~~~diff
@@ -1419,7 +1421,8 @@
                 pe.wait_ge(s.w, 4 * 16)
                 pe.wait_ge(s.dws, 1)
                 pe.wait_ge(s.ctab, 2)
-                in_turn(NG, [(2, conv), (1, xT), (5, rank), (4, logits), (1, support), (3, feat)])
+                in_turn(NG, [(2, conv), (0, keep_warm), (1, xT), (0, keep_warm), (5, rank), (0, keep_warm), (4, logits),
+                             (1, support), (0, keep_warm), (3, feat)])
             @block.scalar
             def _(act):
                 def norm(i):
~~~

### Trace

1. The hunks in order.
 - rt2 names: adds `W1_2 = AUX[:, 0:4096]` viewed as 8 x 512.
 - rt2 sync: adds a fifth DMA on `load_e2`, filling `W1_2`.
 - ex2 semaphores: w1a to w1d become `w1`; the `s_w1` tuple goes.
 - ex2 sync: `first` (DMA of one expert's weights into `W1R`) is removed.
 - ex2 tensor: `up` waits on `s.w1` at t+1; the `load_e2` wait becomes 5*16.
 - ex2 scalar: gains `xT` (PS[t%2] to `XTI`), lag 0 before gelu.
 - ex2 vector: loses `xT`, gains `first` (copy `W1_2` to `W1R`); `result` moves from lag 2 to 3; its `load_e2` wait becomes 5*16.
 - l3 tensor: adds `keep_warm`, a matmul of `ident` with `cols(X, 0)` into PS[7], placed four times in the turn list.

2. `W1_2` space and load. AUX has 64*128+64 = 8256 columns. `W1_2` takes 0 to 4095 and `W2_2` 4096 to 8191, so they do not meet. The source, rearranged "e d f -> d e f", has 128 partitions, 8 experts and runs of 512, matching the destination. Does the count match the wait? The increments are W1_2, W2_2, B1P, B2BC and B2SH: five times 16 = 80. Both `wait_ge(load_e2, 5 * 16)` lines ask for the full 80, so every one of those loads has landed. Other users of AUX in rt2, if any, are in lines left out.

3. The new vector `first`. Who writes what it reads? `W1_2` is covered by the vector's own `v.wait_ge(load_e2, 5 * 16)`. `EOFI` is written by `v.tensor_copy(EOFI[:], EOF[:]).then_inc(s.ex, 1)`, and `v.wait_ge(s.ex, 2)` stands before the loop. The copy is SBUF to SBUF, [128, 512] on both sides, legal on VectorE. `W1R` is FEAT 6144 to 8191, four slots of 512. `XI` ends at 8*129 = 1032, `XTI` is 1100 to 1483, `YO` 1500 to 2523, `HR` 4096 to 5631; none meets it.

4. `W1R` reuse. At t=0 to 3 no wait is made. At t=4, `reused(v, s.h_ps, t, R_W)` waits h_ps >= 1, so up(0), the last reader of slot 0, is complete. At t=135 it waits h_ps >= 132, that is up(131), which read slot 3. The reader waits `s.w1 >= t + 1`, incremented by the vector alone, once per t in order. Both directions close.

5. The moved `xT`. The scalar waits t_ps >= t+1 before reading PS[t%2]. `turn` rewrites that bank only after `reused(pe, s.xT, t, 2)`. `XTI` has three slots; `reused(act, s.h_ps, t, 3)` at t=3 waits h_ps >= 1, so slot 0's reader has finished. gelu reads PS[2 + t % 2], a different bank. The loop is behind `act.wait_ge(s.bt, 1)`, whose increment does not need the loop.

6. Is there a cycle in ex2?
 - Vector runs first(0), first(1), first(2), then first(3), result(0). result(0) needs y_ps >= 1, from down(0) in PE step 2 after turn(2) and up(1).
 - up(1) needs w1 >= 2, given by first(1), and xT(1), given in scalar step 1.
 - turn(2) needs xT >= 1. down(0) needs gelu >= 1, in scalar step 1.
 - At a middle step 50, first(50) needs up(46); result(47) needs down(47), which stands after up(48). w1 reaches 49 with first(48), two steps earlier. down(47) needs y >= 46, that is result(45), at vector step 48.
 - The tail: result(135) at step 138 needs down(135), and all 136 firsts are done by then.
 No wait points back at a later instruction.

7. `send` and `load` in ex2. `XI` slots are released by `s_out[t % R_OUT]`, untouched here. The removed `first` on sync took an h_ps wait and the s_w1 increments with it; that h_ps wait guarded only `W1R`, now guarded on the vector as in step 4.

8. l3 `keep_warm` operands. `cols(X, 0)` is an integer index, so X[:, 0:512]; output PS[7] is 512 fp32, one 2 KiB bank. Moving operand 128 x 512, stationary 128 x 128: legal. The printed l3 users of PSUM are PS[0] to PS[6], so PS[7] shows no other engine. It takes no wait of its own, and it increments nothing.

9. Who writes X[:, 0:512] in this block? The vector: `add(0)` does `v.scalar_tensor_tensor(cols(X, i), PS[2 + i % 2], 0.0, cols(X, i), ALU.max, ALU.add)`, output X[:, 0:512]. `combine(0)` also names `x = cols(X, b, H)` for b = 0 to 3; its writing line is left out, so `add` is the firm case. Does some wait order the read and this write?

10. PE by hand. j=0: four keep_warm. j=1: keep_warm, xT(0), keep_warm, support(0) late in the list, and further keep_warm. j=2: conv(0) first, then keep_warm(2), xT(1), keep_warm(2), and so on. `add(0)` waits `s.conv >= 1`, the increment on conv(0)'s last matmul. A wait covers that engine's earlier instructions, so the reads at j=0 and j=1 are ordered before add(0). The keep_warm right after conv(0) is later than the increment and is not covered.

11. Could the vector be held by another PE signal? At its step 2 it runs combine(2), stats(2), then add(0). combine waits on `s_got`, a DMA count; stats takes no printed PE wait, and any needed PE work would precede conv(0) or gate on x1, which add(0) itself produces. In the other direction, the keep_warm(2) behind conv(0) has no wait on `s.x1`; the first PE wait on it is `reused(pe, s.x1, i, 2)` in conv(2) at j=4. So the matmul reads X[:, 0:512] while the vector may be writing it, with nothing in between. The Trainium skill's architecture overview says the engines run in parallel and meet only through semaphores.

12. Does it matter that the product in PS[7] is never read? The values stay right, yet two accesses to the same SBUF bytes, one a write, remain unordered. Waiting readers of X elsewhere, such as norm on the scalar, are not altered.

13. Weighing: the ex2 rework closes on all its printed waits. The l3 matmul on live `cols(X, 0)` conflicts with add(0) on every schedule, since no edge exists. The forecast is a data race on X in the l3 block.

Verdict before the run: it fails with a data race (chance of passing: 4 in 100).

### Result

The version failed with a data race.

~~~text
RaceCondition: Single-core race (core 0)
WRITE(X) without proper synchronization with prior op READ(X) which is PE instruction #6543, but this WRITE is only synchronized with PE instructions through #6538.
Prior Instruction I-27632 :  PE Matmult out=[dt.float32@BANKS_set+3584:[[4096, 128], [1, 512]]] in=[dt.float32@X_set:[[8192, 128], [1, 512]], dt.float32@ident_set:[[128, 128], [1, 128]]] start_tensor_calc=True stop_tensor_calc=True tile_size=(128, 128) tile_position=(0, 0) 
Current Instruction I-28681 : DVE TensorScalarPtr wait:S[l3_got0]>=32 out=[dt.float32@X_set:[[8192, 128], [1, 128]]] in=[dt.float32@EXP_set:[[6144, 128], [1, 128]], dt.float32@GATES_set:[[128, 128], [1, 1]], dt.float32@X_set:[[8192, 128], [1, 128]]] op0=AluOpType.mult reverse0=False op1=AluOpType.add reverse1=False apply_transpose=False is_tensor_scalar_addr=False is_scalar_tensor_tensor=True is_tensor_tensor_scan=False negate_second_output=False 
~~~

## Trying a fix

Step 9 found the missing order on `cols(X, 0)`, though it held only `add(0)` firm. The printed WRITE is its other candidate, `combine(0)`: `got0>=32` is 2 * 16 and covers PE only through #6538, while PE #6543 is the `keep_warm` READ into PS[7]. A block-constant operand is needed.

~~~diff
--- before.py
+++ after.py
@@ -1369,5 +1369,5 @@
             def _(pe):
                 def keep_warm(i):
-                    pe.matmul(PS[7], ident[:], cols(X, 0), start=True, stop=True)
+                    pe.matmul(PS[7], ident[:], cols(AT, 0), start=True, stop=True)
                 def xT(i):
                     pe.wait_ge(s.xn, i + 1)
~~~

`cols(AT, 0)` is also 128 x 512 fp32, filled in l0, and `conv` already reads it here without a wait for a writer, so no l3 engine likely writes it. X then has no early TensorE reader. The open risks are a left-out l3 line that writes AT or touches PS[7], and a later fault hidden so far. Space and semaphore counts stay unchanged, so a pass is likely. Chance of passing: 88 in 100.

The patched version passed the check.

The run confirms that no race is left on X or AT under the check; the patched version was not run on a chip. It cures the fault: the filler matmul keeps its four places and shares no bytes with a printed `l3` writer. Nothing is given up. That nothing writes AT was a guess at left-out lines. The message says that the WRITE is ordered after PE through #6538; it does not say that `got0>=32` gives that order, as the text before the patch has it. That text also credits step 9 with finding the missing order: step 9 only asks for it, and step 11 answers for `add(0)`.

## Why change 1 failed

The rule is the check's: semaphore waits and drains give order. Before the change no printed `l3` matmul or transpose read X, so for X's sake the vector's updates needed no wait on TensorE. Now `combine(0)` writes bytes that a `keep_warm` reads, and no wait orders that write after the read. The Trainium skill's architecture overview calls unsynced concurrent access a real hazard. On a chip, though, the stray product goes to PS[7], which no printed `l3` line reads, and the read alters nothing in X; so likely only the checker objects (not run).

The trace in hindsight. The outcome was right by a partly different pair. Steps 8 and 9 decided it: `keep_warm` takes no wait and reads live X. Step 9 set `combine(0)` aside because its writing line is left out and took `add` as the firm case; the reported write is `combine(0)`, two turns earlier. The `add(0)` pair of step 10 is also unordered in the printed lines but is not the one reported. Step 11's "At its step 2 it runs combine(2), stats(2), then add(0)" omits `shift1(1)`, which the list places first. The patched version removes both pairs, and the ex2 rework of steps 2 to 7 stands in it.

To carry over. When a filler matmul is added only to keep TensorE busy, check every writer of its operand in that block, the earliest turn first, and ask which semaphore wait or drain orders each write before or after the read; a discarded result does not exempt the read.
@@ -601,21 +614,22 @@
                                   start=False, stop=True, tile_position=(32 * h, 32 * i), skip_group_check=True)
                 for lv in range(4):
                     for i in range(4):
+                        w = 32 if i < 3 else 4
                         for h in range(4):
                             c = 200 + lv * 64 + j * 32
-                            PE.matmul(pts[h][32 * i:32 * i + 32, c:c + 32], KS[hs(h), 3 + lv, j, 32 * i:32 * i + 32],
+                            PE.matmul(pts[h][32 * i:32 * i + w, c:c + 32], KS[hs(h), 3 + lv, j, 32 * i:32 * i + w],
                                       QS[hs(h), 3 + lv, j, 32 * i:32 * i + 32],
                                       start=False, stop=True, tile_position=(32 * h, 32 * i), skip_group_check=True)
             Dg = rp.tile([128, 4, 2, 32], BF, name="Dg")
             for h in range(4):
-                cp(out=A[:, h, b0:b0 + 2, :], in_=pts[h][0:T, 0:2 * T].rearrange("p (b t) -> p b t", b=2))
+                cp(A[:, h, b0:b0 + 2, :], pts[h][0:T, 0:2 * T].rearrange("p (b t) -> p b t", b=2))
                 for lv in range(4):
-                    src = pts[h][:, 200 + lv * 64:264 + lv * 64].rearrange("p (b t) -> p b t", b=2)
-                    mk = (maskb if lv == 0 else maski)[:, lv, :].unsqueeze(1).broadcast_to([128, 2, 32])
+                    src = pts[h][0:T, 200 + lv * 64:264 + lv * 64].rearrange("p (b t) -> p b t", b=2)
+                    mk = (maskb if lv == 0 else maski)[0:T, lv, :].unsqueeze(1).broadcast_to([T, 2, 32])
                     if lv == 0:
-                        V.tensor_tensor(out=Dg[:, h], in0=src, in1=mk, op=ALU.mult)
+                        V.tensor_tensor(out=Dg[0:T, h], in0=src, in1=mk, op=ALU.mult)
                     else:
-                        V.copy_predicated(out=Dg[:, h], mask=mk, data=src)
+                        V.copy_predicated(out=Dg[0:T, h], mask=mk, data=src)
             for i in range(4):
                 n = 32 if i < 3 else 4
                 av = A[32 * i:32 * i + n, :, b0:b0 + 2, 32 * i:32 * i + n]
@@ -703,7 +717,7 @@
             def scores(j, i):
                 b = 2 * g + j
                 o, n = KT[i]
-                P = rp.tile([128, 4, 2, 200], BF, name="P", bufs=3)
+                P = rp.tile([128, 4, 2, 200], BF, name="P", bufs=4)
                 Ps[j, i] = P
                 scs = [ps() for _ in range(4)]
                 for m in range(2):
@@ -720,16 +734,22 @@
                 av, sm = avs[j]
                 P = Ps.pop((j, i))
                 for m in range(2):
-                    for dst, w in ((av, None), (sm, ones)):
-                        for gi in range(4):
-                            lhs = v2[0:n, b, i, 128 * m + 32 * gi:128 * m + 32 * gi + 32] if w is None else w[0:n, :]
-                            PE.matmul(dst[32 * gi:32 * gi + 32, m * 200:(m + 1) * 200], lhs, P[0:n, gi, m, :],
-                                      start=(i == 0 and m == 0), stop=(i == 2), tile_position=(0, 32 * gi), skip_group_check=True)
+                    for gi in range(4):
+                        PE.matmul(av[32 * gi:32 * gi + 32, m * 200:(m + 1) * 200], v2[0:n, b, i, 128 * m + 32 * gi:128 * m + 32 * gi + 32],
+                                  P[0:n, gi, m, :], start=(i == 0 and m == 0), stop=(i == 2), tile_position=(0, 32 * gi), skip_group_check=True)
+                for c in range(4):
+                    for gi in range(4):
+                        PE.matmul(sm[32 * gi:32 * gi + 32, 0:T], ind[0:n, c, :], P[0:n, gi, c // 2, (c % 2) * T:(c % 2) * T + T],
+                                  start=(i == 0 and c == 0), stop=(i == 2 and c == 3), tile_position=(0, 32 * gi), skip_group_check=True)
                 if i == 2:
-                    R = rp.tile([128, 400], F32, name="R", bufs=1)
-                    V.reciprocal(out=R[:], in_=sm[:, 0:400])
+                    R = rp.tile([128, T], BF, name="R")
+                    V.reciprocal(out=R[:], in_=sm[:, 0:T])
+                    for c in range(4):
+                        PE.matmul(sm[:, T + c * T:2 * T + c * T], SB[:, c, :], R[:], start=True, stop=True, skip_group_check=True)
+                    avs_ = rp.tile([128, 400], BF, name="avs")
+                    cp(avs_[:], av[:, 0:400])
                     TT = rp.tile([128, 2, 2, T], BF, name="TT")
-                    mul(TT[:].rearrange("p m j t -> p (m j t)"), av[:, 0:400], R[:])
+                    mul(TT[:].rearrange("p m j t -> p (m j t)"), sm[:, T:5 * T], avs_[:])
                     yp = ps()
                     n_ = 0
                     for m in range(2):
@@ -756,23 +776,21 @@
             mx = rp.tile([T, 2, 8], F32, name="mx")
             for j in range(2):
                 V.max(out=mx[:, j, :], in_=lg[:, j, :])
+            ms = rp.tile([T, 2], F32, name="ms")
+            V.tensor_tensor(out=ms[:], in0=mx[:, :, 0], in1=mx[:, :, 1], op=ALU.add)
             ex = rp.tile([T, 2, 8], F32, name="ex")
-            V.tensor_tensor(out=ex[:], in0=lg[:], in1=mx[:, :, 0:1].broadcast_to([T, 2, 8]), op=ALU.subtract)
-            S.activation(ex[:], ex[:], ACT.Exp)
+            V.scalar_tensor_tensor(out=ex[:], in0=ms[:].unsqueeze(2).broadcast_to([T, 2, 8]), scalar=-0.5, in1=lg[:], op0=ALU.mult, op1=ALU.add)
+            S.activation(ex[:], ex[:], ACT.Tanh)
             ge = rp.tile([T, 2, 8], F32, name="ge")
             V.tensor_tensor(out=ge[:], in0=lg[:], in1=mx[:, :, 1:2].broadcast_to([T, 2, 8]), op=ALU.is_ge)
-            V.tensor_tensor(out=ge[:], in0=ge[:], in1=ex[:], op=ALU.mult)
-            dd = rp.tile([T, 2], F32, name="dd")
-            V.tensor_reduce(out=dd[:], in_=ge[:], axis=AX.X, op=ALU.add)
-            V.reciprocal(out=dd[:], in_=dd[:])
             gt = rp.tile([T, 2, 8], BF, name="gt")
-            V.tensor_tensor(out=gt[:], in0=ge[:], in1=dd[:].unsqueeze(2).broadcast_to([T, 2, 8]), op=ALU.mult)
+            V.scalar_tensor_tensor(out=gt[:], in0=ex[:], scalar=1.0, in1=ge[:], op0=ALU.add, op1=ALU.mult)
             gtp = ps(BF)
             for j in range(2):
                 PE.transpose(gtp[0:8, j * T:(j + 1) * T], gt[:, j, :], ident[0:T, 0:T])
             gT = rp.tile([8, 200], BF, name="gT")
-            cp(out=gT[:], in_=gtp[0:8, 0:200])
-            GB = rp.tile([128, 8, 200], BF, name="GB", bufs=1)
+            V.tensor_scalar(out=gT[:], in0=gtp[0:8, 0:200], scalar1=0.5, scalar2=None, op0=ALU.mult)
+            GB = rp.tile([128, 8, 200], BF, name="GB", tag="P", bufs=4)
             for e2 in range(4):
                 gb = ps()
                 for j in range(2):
....
■ **Task to carry out**
Each line above where the word "covered" occurs should be returned in full.

■ **Exercise result**
3. The new vector `first`. Who writes what it reads? `W1_2` is covered by the vector's own `v.wait_ge(load_e2, 5 * 16)`. `EOFI` is written by `v.tensor_copy(EOFI[:], EOF[:]).then_inc(s.ex, 1)`, and `v.wait_ge(s.ex, 2)` stands before the loop. The copy is SBUF to SBUF, [128, 512] on both sides, legal on VectorE. `W1R` is FEAT 6144 to 8191, four slots of 512. `XI` ends at 8*129 = 1032, `XTI` is 1100 to 1483, `YO` 1500 to 2523, `HR` 4096 to 5631; none meets it.
10. PE by hand. j=0: four keep_warm. j=1: keep_warm, xT(0), keep_warm, support(0) late in the list, and further keep_warm. j=2: conv(0) first, then keep_warm(2), xT(1), keep_warm(2), and so on. `add(0)` waits `s.conv >= 1`, the increment on conv(0)'s last matmul. A wait covers that engine's earlier instructions, so the reads at j=0 and j=1 are ordered before add(0). The keep_warm right after conv(0) is later than the increment and is not covered.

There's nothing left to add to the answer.